On this day in 1832, the John Mason, a horse-drawn streetcar, began its route between Prince and 14th Streets. Named for the railroad magnate who commissioned it, the new transportation addition was the first of its kind and a vast improvement over the horse-drawn omnibus that was currently in use. Built in 1827, the omnibus was little more than a boxy stagecoach, with riders packed into it like “sardines in a box with perspiration for oil. Passengers hang from the straps like smoked hams in a corner grocery.” Fares were only 15 cents, and though cars were only supposed to hold 15 people, riders even clambered onto the roof, holding on for dear life.
Wealthy banker and major city landowner John Mason had seen something similar to the streetcar in a French drawing, and he commissioned John Stephenson, a young Irish immigrant, to build one in 1832. The new car was basically an omnibus on rails that were laid in the street; it happened that Mason had just been granted a charter for the New York and Harlem Railroad.
Stephenson modeled the new streetcars after railroad cars, but he placed their seats above the wheels and floors in between the wheels so that they would be easily accessible from the street. Stephenson secured a patent for the new design the following year. Soon requests poured in from all over the country.
Compared to the omnibus, the new streetcars were the height of luxury, with three separate large compartments with their own entrances, beautifully upholstered seats and glass windows. The streetcar’s wheels ran along steel rails, so it was easier to pull. This meant more comfort for passengers, almost twice the speed (6-8 miles per hour) and fewer horses. Because it was more efficient the new invention only cost 10 cents compared with 15 cents for the omnibus.
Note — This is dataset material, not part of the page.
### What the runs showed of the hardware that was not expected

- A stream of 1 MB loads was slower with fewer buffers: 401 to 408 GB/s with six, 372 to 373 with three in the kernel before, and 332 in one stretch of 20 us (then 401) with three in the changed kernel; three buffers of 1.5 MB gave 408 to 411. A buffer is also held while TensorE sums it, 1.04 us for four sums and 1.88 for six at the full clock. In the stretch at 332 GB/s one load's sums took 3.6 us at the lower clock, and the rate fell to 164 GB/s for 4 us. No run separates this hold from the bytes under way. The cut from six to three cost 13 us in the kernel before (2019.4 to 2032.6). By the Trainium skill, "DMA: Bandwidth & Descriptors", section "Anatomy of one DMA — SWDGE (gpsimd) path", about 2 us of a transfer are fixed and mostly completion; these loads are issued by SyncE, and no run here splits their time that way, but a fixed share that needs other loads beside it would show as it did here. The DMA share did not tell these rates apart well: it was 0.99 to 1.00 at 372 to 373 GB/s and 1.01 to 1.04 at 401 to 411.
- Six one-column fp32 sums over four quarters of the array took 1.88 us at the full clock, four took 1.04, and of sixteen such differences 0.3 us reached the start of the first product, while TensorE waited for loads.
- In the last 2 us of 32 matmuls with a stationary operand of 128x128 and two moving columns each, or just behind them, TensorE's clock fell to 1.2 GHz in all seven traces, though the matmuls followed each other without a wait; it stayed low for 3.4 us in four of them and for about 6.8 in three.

A driver sat in front, and a conductor helped passengers board, collected fares and rang a bell to signal the driver when to stop and go. By 1870 New Yorkers had racked up 100 million trips a year in the horse-drawn streetcars, which, of course, means a lot of horse-you-know-what: The city’s 150,000 horses each generated 22 pounds of manure daily, leaving the city “carpeted with a warm, brown matting of comminuted horse dropping, smelling to heaven and destined in no inconsiderable part to be scattered in fine dust in all directions, laden with countless millions of disease breeding germs.”
It was feared that manure would pile up until it reached the third story of the city’s buildings. Fortunately, autos replaced horses within decades–by 1917 horse-drawn streetcars had ceased to operate in New York City–replacing reeking manure with poisonous smog.